I just completed adding support for AES encryption in Pcompress – whew! On the surface it is simple, just encrypt and decrypt using a password provided by the user. However there are a myriad of security pieces around this that make actual implementations lengthy and involved. First and foremost password based encryption requires a symmetric encryption key to be generated from the user password. This step is fraught with problems. We need to make dictionary attacks reasonably hard even if the user provides a weak password. There is a NIST standard for this called PBKDF2 – Password Based Key Derivation Function 2. However given modern distributed computing techniques, botnets, GPGPUs etc it is still possible to do brute force dictionary attacks practically. The online cloud back service Tarsnap provides a unique algorithm called Scrypt that attempts to make this hard enough to be impractical due to high resource requirements for the key derivation process.
Using Scrypt is just one step in the process. One also needs to generate a random salt value as input to the key derivation function. One ideally needs to get high-quality random bytes from the operating system’s entropy pool. This can be done using the RAND_bytes() function in OpenSSL. However entropy may not always be available immediately. So if OpenSSL returns a not ready status then we need to use other alternatives. So second good quality option is to use “/dev/urandom“. This will be available on Linux and other Unixes. If for some reason this fails as well then we need another lower quality but reasonable fallback than the simple pseudorandom rand() function in the standard library. I looked around and picked up ideas from the approach used by PHP. The PHP idea also uses a Mersenne Twister which I will add in the future. All this results in a unique key being generated every time Pcompress is invoked even when using the same password. Decryption of course recovers the key used to encrypt the file.

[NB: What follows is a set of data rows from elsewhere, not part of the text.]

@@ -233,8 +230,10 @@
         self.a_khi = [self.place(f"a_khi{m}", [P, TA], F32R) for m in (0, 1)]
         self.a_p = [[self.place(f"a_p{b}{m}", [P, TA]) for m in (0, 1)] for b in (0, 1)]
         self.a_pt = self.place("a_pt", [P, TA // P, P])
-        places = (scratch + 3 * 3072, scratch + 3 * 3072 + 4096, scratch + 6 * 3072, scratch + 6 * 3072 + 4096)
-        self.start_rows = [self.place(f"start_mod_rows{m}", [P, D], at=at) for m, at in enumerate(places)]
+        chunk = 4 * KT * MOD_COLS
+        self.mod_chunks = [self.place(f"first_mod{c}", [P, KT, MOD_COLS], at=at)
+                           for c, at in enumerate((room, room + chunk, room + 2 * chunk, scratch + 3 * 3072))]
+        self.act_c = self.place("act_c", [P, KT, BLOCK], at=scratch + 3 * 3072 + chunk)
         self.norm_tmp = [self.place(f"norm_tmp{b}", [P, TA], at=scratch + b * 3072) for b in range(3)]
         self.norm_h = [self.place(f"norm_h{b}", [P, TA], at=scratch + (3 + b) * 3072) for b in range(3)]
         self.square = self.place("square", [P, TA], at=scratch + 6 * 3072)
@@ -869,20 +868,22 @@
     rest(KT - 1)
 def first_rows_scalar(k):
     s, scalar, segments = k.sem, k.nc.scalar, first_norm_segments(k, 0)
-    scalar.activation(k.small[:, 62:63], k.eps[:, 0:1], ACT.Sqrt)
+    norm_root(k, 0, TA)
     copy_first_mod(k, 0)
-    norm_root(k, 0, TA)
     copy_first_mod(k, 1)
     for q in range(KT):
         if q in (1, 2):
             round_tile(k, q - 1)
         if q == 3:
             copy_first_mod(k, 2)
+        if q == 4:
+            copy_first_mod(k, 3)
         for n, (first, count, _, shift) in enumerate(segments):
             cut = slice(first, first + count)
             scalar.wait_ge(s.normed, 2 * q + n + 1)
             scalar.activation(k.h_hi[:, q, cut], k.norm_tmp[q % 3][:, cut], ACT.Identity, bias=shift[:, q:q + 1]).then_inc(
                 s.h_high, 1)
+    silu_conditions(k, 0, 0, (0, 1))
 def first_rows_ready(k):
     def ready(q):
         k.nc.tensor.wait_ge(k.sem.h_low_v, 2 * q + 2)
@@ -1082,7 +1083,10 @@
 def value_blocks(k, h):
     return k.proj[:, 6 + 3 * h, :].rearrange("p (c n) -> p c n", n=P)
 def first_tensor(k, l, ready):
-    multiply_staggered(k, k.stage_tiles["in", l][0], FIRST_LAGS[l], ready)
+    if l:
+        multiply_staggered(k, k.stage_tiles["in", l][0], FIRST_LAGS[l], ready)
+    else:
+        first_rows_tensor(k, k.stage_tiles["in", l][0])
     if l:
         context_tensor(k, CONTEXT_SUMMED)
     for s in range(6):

Inputting passwords is another piece. OpenSSL has some old UI compat functions to do this but they seem to be artifacts retained only for backward compatibility. So I decided to roll my own based on what is being done by Python’s getpass module. Passwords can also be input via a file. This needs to be a writable temp file since Pcompress zeroes out the file after reading the password from it. The next thing is to generate an nonce value. Tarsnap uses sequential nonces that appear to start at 0. I wanted to use sequential nonces but starting at something other than 0. The nonce is 64-bit of which the top 32 bits can be selected at runtime and bottom 32 bits can be zero, incrementing by chunk number. I am using the salt value, monotonic clock value passed through PBKDF2 to get a 256-bit quantity. This I then pass through CRC64 to get a 64-bit quantity from which the top 32 bits are extracted.

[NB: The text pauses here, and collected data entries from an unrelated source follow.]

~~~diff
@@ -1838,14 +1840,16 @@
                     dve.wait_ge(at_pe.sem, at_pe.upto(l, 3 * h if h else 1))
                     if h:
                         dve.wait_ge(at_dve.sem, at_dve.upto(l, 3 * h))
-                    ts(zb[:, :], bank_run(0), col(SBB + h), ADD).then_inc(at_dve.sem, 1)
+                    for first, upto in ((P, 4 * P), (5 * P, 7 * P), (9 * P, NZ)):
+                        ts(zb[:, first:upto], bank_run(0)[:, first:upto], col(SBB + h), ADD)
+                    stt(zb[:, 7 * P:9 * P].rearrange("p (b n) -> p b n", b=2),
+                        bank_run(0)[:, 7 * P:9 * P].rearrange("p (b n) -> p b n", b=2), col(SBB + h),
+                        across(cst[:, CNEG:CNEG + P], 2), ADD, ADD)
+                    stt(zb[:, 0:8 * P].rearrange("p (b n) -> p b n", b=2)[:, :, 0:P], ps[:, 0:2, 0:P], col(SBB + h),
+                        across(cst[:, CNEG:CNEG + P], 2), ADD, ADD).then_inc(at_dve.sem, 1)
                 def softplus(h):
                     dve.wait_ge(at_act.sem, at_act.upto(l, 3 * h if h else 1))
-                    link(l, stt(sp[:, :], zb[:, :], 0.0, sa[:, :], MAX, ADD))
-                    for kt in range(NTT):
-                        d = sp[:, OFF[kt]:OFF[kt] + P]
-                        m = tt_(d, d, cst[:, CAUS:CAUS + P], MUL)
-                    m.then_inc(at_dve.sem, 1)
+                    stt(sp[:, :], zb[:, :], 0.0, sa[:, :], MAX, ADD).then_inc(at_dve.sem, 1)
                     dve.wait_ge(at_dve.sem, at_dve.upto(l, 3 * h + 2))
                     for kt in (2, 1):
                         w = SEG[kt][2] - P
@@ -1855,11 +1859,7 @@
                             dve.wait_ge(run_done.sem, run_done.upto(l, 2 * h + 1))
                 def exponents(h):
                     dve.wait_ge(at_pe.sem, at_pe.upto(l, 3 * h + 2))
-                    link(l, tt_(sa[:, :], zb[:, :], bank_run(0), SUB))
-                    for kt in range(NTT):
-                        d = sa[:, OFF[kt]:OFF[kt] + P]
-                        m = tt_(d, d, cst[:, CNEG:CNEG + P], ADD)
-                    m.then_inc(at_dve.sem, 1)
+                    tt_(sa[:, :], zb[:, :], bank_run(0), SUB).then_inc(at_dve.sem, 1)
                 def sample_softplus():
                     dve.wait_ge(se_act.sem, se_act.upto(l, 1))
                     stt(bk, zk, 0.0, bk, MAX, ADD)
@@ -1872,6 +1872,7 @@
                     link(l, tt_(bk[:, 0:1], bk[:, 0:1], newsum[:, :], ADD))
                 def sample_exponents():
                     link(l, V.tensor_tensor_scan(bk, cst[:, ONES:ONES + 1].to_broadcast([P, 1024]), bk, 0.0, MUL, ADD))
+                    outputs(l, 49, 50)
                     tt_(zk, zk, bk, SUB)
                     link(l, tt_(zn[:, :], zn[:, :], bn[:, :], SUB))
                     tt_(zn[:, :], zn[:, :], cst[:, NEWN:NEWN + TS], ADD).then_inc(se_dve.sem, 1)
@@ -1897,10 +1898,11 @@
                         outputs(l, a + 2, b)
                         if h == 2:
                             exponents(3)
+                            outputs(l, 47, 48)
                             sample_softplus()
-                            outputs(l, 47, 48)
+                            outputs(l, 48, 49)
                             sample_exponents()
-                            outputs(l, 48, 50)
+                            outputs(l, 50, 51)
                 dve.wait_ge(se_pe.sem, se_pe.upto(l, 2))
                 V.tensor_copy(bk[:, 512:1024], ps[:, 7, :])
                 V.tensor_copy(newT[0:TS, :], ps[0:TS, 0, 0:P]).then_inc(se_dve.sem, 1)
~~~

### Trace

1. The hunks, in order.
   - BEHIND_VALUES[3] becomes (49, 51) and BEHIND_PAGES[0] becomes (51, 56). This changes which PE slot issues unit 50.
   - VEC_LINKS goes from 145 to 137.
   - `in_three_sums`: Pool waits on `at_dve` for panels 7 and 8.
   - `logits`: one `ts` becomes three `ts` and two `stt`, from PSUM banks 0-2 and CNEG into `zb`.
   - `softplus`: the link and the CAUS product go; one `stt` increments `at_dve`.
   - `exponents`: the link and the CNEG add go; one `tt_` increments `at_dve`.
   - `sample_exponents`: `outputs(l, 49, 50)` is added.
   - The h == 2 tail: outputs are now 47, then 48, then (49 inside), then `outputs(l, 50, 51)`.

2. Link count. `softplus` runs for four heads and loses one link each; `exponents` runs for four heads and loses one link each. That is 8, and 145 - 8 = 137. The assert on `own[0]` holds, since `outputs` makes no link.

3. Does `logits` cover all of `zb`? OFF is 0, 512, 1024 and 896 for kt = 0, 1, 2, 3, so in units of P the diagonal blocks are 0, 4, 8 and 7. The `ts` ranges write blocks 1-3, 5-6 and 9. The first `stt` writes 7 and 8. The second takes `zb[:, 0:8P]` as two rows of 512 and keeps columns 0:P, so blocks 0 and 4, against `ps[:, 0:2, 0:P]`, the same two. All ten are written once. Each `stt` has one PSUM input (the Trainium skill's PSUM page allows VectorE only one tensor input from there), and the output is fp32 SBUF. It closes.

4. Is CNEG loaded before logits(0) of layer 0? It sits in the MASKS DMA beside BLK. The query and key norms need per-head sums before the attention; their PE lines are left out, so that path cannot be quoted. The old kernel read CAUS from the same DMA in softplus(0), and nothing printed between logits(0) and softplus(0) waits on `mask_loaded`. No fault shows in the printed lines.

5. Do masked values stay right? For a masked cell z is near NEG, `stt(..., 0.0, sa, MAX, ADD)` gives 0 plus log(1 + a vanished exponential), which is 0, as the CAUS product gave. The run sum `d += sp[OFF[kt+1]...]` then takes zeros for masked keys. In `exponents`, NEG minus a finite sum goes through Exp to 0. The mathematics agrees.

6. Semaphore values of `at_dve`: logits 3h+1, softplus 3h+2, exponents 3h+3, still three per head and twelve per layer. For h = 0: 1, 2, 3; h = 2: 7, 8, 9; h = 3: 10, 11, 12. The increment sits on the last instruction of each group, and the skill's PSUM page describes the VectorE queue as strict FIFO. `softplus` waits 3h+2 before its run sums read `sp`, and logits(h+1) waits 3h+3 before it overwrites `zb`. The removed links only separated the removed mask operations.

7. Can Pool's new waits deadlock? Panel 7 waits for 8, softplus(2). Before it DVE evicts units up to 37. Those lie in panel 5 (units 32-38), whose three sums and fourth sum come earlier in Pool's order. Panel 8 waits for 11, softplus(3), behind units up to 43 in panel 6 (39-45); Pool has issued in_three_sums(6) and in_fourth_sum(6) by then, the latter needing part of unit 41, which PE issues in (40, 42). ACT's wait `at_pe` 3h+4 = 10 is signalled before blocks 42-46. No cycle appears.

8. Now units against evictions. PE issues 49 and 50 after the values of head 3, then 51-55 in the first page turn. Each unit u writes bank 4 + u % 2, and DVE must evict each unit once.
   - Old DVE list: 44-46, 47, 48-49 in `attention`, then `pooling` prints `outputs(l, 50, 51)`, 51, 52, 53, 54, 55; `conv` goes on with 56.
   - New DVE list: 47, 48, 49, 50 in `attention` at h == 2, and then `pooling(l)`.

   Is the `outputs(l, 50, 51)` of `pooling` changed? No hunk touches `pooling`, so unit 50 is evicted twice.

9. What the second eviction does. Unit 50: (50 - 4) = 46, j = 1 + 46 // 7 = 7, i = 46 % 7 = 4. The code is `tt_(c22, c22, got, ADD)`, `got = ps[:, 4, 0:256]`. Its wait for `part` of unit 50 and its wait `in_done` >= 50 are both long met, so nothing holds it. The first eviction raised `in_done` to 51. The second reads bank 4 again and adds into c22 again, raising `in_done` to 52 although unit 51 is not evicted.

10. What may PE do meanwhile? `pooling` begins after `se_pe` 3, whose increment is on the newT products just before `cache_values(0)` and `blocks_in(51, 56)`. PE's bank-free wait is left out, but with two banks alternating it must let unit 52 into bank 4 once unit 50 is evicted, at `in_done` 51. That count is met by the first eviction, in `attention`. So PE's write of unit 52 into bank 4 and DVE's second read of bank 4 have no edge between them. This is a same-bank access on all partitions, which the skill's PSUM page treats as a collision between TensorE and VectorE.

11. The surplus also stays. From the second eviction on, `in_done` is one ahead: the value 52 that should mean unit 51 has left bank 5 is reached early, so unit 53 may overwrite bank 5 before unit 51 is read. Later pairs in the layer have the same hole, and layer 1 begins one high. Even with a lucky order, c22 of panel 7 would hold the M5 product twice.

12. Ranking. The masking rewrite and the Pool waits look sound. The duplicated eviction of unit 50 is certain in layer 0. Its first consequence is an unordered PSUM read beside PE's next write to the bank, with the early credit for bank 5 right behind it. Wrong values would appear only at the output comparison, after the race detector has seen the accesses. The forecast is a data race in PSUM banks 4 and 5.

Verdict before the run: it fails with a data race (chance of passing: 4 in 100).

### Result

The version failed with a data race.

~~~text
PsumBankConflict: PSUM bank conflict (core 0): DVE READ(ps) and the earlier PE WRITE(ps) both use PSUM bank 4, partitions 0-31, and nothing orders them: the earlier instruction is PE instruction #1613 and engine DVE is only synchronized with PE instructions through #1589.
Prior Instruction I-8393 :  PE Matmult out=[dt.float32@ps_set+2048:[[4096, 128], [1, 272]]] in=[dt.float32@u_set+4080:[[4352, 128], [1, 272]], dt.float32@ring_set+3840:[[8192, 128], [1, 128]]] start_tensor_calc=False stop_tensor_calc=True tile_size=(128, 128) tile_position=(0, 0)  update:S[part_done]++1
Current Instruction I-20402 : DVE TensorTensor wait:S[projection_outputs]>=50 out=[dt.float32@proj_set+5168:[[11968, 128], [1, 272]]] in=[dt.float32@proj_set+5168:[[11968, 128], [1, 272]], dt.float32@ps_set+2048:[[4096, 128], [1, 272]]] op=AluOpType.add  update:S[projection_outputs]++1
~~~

Finally the salt and starting nonce are stored in the compressed file in clear. This means that the file format has changed a bit and is now version 4. Encryption is performed on the compressed data as compression takes out redundancies and makes for stronger encryption. It is also faster. In addition temporary values on the stack and in memory are cleared out with zeroes at every stage.
However after all these I do not yet have a per-chunk HMAC to verify the encrypted data has not been tampered with (In addition to the plaintext message digest for integrity). I plan to add it in the next few days.